Thursday, May 10, 2012


"Overall, officials said most of the thousands of protesters were nonviolent."

Can you imagine such a forgiving comment being employed by the mainstream media when they covered Tea Party rallies--events where even a few less-than-tasteful signs were evidence enough for reporters to resurrect the "angry (and potentially dangerous) white male" motif that they used to explain the GOP sweep of Congress in 1994?

As the aforementioned LA Times quote suggests, major media outlets (alongside Democrats like Nancy Pelosi) have bent over backward to give the Occupy Wall Street movement better coverage and more significance than it deserves--the exact opposite of the stance they took toward Tea Partiers whom then House Speaker Pelosi dismissed as an "astroturf" concoction. Concerning the OWS movement, ABC's Diane Sawyer breathlessly and cluelessly announced last fall that it had "spread to thousands" of the world's (196) countries.

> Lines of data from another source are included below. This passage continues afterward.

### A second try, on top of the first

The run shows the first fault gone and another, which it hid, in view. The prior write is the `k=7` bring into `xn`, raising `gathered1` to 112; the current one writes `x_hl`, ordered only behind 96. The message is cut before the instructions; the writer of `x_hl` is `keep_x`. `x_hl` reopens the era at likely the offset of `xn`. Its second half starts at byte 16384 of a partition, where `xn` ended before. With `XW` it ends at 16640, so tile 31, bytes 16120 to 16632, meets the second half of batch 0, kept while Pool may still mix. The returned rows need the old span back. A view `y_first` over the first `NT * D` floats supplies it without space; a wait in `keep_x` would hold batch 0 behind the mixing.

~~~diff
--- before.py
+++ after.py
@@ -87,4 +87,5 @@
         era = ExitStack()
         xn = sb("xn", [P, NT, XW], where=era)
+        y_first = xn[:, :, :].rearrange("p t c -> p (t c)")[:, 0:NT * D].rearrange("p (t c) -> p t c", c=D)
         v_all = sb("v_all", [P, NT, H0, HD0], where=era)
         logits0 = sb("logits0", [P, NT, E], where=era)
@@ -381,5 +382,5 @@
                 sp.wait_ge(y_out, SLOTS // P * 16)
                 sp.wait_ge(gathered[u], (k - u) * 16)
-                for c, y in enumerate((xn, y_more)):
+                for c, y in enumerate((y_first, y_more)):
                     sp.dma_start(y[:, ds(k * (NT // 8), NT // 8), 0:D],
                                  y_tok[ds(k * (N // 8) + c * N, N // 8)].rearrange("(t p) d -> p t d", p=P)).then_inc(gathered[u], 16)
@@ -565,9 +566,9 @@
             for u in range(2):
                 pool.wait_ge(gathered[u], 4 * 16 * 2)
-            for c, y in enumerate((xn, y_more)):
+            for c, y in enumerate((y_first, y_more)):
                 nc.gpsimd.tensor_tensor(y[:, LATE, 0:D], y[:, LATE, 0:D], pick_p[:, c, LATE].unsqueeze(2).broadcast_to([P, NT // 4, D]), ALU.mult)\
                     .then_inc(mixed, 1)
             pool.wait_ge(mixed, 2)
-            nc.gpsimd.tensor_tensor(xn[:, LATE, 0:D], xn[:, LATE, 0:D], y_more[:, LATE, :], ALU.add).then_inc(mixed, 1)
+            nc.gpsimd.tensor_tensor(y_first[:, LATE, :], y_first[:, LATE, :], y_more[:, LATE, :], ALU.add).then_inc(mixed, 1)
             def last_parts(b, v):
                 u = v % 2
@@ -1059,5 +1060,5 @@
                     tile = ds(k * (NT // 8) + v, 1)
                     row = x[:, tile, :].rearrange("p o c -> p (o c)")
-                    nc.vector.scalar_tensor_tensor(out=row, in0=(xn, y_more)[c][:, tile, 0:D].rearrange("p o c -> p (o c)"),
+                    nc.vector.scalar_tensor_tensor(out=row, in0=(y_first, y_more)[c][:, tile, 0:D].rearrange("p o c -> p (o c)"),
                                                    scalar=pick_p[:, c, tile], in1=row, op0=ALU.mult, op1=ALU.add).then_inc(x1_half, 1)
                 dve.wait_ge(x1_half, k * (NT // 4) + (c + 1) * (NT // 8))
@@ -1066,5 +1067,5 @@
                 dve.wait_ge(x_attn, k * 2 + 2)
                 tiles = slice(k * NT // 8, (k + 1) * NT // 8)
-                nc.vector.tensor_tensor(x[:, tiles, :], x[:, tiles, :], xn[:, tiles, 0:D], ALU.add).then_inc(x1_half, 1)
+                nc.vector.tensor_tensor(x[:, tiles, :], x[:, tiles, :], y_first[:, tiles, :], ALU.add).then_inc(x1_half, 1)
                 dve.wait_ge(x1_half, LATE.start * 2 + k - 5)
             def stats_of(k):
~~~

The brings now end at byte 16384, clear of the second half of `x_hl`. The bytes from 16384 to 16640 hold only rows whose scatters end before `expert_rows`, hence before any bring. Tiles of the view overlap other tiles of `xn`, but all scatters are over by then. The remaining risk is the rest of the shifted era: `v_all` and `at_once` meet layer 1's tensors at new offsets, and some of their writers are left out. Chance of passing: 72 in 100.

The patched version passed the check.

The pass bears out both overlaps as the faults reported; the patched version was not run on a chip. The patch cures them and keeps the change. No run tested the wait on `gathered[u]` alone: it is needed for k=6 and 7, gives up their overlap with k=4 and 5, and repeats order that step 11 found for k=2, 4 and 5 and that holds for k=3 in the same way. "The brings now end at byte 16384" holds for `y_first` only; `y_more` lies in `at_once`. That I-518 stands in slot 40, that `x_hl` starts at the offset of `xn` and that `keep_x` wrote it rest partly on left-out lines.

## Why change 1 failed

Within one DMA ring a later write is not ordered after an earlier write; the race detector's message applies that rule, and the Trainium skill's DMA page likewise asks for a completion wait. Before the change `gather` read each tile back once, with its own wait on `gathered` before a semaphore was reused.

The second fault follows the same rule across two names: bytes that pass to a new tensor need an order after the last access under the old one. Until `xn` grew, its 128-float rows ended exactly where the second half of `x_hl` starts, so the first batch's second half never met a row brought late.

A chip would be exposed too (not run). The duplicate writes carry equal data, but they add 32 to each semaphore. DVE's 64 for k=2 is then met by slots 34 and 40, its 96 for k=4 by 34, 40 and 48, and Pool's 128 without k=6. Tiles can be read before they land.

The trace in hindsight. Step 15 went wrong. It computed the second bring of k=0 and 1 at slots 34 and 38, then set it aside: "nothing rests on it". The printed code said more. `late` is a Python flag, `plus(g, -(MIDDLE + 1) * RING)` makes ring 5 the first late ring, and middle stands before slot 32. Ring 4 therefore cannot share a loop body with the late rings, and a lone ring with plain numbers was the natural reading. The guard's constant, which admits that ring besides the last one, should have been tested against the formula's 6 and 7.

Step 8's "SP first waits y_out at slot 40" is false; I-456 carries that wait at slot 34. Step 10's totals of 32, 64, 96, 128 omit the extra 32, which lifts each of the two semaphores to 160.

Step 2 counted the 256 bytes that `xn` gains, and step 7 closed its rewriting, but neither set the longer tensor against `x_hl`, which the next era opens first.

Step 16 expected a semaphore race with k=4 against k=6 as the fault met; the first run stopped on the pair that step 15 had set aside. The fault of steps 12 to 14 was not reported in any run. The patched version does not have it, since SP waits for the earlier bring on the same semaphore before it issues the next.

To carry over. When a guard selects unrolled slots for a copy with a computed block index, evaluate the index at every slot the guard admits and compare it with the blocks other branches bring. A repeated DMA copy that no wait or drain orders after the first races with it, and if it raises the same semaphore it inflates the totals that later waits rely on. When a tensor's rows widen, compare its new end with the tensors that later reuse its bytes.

The mish-mash of government employees, greenies, labor unions, open border advocates, and jobless liberal arts majors that comprise the OWS movement was supposed to spring back to life with a gaggle of worldwide events on May first--piggybacking on the traditional "workers" demonstrations that were also employed with great fanfare in the Soviet Union. Unfortunately for these leftists without a coherent cause, even the largest events in cities like New York and Los Angeles were comparable in size with or smaller than the April 15, 2009 Tea Party rally in Oceanside.

Some protests reduced sympathetic reporters to using terms like "hundreds" or even "dozens" to describe the paltry gatherings that presumed to speak for 99% of the American citizenry.

Given the overhyped nature of these May Day events, it isn't surprising that little has been said about their size and ineffectiveness--or about the violence that accompanied demonstrations like the one in Seattle where a few protesters confused mindless vandalism with meaningful reform.

Imagine the heyday the Democrat media would have had if Tea Partiers had engaged in the disruptions and law-breaking that was hastily reported by network bigs on May second. Indeed, more sustained attention was given to a single alleged spitting incident among Tea Partiers in 2010 than to the numerous acts of violence perpetrated by OWS protesters on May 1.

I'm pleased that there were no reports of violence by OWS Temecula-Menifee--a group that rejects lawbreaking and whose numbers occasionally reach double-digits. I'm also gratified to note that most Oakland Raider fans (like their bay city OWS counterparts) are only irritating and obnoxious, not criminal.

It would be swell if I could also report that OWS now understands the greatest component of corrupt government is precisely its gargantuan size and scope.